§ Excerpts from a dataset
-- Opening Marker --

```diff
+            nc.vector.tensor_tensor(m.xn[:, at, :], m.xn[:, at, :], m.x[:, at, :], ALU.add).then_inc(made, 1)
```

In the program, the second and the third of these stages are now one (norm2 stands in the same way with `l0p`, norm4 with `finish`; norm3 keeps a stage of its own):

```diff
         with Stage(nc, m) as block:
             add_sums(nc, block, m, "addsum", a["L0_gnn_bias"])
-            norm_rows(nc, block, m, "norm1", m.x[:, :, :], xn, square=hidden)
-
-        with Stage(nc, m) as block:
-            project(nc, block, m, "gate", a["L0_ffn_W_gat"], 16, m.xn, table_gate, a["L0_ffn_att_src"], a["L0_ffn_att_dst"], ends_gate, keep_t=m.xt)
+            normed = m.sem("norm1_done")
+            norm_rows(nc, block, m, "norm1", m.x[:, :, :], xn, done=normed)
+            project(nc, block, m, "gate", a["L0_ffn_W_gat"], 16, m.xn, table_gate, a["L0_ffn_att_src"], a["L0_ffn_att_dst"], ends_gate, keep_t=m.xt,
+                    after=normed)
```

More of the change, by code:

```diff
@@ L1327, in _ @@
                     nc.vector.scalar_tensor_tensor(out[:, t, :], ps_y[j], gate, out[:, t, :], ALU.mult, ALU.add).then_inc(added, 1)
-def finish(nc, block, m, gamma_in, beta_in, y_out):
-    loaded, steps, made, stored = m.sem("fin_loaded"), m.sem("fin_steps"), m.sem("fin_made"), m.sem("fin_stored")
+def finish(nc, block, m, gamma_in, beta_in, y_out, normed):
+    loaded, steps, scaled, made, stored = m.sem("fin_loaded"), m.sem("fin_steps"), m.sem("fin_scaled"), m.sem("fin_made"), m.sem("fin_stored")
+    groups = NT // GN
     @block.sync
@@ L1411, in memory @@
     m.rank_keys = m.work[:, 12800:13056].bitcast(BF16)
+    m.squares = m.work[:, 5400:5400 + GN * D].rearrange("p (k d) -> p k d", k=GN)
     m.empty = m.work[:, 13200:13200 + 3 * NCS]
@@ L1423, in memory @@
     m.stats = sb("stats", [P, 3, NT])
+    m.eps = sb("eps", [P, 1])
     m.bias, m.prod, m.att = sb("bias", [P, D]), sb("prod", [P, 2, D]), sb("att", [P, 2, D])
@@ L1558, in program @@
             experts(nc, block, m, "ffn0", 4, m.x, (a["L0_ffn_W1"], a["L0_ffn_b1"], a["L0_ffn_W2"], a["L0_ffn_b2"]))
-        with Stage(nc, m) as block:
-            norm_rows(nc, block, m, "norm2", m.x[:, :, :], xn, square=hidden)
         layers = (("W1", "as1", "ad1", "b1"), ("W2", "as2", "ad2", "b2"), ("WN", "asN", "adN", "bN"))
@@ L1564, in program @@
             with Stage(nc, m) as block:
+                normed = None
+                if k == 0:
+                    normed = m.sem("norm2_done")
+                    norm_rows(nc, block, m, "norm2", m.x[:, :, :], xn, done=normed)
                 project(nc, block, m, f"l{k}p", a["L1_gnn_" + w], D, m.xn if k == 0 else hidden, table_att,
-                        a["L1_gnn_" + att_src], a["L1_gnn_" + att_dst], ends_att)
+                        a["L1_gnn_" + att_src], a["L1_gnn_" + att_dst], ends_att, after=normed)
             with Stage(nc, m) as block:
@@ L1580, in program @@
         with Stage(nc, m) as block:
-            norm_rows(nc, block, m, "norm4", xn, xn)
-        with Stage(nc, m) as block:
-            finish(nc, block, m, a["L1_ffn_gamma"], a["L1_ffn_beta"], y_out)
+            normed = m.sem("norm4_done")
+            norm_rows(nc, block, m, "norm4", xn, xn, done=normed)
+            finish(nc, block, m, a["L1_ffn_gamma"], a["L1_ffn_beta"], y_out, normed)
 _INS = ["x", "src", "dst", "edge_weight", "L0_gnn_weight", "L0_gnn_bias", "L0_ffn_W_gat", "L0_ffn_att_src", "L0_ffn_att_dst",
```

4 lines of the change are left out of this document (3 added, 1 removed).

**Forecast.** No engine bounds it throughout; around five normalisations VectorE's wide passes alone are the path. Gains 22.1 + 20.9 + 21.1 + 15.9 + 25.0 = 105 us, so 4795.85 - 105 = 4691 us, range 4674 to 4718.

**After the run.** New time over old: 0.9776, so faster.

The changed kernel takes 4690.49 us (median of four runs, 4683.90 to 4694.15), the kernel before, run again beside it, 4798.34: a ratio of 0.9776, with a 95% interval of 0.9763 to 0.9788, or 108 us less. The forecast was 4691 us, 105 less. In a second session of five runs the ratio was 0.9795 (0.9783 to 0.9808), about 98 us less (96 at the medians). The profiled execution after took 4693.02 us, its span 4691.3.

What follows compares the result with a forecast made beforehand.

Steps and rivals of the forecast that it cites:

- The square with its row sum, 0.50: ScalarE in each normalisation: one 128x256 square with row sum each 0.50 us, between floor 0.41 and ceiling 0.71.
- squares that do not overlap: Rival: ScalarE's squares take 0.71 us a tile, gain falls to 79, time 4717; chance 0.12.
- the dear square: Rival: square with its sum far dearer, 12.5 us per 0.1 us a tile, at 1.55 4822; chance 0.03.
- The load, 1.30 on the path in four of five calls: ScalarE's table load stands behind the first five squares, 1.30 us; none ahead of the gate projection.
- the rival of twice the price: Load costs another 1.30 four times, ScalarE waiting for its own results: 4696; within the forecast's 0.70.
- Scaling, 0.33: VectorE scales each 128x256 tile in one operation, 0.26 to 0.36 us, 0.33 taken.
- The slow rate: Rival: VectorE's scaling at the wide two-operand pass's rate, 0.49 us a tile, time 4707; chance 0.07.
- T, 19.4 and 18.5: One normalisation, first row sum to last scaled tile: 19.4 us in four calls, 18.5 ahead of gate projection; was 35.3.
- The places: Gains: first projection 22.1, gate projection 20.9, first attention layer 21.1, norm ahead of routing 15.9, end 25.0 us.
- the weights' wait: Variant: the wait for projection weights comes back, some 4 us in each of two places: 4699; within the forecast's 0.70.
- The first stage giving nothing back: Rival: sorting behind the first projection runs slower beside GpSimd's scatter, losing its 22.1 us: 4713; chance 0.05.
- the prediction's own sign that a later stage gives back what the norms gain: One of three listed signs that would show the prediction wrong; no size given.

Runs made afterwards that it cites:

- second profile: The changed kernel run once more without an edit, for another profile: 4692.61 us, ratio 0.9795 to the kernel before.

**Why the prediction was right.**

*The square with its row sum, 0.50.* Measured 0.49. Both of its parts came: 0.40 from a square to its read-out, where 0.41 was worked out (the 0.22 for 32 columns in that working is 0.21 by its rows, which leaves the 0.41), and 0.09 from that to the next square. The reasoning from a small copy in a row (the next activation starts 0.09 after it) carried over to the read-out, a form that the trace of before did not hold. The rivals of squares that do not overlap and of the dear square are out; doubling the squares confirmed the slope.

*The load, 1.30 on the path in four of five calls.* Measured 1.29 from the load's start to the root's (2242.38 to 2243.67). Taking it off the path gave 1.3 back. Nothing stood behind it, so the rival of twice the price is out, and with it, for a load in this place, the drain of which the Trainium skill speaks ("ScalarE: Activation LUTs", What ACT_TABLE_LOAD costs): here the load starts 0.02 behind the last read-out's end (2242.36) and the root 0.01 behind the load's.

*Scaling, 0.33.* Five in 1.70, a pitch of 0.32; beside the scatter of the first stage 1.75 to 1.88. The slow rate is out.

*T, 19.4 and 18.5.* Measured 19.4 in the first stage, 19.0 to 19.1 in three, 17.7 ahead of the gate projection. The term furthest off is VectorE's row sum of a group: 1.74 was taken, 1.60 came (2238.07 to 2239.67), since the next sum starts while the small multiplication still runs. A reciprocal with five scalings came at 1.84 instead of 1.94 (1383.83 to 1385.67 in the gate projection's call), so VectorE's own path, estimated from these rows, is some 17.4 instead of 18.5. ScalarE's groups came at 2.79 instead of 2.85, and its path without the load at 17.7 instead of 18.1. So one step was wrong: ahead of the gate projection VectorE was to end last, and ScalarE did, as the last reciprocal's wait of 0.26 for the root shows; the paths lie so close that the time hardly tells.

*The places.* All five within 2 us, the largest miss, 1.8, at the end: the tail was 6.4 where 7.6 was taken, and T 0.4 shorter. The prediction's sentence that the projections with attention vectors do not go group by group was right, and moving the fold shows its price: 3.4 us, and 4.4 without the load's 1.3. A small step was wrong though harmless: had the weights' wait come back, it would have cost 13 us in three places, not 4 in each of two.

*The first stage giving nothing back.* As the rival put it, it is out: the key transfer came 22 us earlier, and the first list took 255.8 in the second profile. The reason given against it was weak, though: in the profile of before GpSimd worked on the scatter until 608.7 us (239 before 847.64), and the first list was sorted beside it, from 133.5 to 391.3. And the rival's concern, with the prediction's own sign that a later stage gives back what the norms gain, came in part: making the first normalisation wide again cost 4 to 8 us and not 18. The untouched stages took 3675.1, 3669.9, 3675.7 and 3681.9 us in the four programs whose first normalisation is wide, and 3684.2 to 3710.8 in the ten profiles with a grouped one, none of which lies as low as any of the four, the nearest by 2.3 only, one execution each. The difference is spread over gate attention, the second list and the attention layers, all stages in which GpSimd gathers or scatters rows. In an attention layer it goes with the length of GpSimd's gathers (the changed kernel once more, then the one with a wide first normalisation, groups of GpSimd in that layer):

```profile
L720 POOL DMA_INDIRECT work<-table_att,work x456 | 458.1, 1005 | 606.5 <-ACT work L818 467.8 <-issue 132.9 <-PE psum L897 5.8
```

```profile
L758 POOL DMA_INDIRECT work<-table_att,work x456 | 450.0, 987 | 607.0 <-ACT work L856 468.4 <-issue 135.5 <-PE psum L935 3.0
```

-- Closing Marker --

Provide the number of lines in the preceding entries that include the string "stored", with no other words.

2